### Work item
The expected response is the entire set of entries, copied exactly.
========================================
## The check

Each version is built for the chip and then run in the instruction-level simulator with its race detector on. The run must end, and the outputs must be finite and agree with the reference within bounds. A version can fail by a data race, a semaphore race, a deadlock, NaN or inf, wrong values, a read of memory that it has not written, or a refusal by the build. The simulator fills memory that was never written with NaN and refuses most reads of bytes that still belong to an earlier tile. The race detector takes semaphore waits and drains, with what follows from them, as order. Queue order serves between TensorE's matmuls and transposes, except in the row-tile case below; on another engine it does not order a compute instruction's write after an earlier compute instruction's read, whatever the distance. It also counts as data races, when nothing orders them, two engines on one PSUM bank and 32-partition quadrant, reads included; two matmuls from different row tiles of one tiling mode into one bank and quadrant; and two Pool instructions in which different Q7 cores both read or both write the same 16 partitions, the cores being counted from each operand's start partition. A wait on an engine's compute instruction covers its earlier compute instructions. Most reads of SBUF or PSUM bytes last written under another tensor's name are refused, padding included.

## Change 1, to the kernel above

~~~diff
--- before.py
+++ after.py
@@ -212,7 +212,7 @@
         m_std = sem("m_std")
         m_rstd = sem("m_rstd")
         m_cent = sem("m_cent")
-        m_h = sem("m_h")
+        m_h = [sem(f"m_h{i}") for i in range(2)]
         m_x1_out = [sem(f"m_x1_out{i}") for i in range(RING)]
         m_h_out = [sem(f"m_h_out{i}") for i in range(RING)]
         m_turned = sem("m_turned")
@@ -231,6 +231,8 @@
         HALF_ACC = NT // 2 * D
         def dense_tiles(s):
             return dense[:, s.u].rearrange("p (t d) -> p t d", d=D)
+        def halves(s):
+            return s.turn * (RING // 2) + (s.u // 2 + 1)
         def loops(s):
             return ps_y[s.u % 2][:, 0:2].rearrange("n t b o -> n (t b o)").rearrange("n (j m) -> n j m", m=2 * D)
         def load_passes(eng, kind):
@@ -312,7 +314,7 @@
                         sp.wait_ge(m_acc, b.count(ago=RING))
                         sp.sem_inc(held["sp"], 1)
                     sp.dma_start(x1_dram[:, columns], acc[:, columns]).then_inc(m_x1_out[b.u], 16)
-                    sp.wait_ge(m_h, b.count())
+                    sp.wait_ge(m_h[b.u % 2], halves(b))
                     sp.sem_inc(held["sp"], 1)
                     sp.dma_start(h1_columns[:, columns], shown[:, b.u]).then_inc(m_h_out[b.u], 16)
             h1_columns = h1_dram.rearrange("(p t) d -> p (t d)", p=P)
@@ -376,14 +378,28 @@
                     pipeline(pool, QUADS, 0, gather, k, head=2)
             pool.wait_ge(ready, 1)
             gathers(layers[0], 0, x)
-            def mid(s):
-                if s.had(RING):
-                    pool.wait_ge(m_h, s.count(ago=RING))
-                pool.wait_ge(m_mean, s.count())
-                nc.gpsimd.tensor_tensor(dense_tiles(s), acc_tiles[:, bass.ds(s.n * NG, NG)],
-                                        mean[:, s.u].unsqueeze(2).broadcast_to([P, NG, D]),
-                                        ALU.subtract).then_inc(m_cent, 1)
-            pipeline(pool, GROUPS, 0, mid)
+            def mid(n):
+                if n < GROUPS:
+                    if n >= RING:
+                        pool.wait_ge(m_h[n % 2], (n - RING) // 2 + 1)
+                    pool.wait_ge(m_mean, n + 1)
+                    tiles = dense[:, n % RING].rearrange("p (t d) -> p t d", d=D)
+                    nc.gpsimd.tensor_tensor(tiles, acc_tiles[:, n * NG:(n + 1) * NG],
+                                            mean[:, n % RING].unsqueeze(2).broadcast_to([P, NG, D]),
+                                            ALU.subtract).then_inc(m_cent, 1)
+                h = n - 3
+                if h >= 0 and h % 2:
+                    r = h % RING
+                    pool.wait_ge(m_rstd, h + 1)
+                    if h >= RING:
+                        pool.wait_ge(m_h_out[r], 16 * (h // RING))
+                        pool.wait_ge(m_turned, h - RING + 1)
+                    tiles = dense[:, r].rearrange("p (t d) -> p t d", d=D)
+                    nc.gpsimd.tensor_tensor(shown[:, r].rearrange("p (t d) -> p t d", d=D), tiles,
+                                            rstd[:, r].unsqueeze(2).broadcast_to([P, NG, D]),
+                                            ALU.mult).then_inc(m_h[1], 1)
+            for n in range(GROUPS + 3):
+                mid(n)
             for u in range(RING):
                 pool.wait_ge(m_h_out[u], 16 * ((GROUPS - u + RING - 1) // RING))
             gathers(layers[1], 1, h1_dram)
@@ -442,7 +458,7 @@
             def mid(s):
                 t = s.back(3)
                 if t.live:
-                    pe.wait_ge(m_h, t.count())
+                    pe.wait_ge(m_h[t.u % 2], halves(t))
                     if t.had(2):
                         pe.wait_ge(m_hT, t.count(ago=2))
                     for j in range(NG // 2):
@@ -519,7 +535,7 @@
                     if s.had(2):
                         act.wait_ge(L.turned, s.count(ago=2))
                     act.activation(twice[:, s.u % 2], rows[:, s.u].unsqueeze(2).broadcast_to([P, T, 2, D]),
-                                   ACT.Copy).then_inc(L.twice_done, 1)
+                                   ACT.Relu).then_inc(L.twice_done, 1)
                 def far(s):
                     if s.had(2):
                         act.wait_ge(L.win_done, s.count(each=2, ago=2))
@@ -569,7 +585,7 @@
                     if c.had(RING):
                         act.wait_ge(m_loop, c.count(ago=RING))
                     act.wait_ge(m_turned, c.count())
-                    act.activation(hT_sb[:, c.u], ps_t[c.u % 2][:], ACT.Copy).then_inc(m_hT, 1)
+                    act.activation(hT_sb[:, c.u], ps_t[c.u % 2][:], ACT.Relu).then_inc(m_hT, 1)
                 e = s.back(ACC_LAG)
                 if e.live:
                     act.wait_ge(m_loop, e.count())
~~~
========================================
### Result
## The check

Each version is built for the chip and then run in the instruction-level simulator with its race detector on. The run must end, and the outputs must be finite and agree with the reference within bounds. A version can fail by a data race, a semaphore race, a deadlock, NaN or inf, wrong values, a read of memory that it has not written, or a refusal by the build. The simulator fills memory that was never written with NaN and refuses most reads of bytes that still belong to an earlier tile. The race detector takes semaphore waits and drains, with what follows from them, as order. Queue order serves between TensorE's matmuls and transposes, except in the row-tile case below; on another engine it does not order a compute instruction's write after an earlier compute instruction's read, whatever the distance. It also counts as data races, when nothing orders them, two engines on one PSUM bank and 32-partition quadrant, reads included; two matmuls from different row tiles of one tiling mode into one bank and quadrant; and two Pool instructions in which different Q7 cores both read or both write the same 16 partitions, the cores being counted from each operand's start partition. A wait on an engine's compute instruction covers its earlier compute instructions. Most reads of SBUF or PSUM bytes last written under another tensor's name are refused, padding included.

## Change 1, to the kernel above

~~~diff
--- before.py
+++ after.py
@@ -212,7 +212,7 @@
         m_std = sem("m_std")
         m_rstd = sem("m_rstd")
         m_cent = sem("m_cent")
-        m_h = sem("m_h")
+        m_h = [sem(f"m_h{i}") for i in range(2)]
         m_x1_out = [sem(f"m_x1_out{i}") for i in range(RING)]
         m_h_out = [sem(f"m_h_out{i}") for i in range(RING)]
         m_turned = sem("m_turned")
@@ -231,6 +231,8 @@
         HALF_ACC = NT // 2 * D
         def dense_tiles(s):
             return dense[:, s.u].rearrange("p (t d) -> p t d", d=D)
+        def halves(s):
+            return s.turn * (RING // 2) + (s.u // 2 + 1)
         def loops(s):
             return ps_y[s.u % 2][:, 0:2].rearrange("n t b o -> n (t b o)").rearrange("n (j m) -> n j m", m=2 * D)
         def load_passes(eng, kind):
@@ -312,7 +314,7 @@
                         sp.wait_ge(m_acc, b.count(ago=RING))
                         sp.sem_inc(held["sp"], 1)
                     sp.dma_start(x1_dram[:, columns], acc[:, columns]).then_inc(m_x1_out[b.u], 16)
-                    sp.wait_ge(m_h, b.count())
+                    sp.wait_ge(m_h[b.u % 2], halves(b))
                     sp.sem_inc(held["sp"], 1)
                     sp.dma_start(h1_columns[:, columns], shown[:, b.u]).then_inc(m_h_out[b.u], 16)
             h1_columns = h1_dram.rearrange("(p t) d -> p (t d)", p=P)
@@ -376,14 +378,28 @@
                     pipeline(pool, QUADS, 0, gather, k, head=2)
             pool.wait_ge(ready, 1)
             gathers(layers[0], 0, x)
-            def mid(s):
-                if s.had(RING):
-                    pool.wait_ge(m_h, s.count(ago=RING))
-                pool.wait_ge(m_mean, s.count())
-                nc.gpsimd.tensor_tensor(dense_tiles(s), acc_tiles[:, bass.ds(s.n * NG, NG)],
-                                        mean[:, s.u].unsqueeze(2).broadcast_to([P, NG, D]),
-                                        ALU.subtract).then_inc(m_cent, 1)
-            pipeline(pool, GROUPS, 0, mid)
+            def mid(n):
+                if n < GROUPS:
+                    if n >= RING:
+                        pool.wait_ge(m_h[n % 2], (n - RING) // 2 + 1)
+                    pool.wait_ge(m_mean, n + 1)
+                    tiles = dense[:, n % RING].rearrange("p (t d) -> p t d", d=D)
+                    nc.gpsimd.tensor_tensor(tiles, acc_tiles[:, n * NG:(n + 1) * NG],
+                                            mean[:, n % RING].unsqueeze(2).broadcast_to([P, NG, D]),
+                                            ALU.subtract).then_inc(m_cent, 1)
+                h = n - 3
+                if h >= 0 and h % 2:
+                    r = h % RING
+                    pool.wait_ge(m_rstd, h + 1)
+                    if h >= RING:
+                        pool.wait_ge(m_h_out[r], 16 * (h // RING))
+                        pool.wait_ge(m_turned, h - RING + 1)
+                    tiles = dense[:, r].rearrange("p (t d) -> p t d", d=D)
+                    nc.gpsimd.tensor_tensor(shown[:, r].rearrange("p (t d) -> p t d", d=D), tiles,
+                                            rstd[:, r].unsqueeze(2).broadcast_to([P, NG, D]),
+                                            ALU.mult).then_inc(m_h[1], 1)
+            for n in range(GROUPS + 3):
+                mid(n)
             for u in range(RING):
                 pool.wait_ge(m_h_out[u], 16 * ((GROUPS - u + RING - 1) // RING))
             gathers(layers[1], 1, h1_dram)
@@ -442,7 +458,7 @@
             def mid(s):
                 t = s.back(3)
                 if t.live:
-                    pe.wait_ge(m_h, t.count())
+                    pe.wait_ge(m_h[t.u % 2], halves(t))
                     if t.had(2):
                         pe.wait_ge(m_hT, t.count(ago=2))
                     for j in range(NG // 2):
@@ -519,7 +535,7 @@
                     if s.had(2):
                         act.wait_ge(L.turned, s.count(ago=2))
                     act.activation(twice[:, s.u % 2], rows[:, s.u].unsqueeze(2).broadcast_to([P, T, 2, D]),
-                                   ACT.Copy).then_inc(L.twice_done, 1)
+                                   ACT.Relu).then_inc(L.twice_done, 1)
                 def far(s):
                     if s.had(2):
                         act.wait_ge(L.win_done, s.count(each=2, ago=2))
@@ -569,7 +585,7 @@
                     if c.had(RING):
                         act.wait_ge(m_loop, c.count(ago=RING))
                     act.wait_ge(m_turned, c.count())
-                    act.activation(hT_sb[:, c.u], ps_t[c.u % 2][:], ACT.Copy).then_inc(m_hT, 1)
+                    act.activation(hT_sb[:, c.u], ps_t[c.u % 2][:], ACT.Relu).then_inc(m_hT, 1)
                 e = s.back(ACC_LAG)
                 if e.live:
                     act.wait_ge(m_loop, e.count())
~~~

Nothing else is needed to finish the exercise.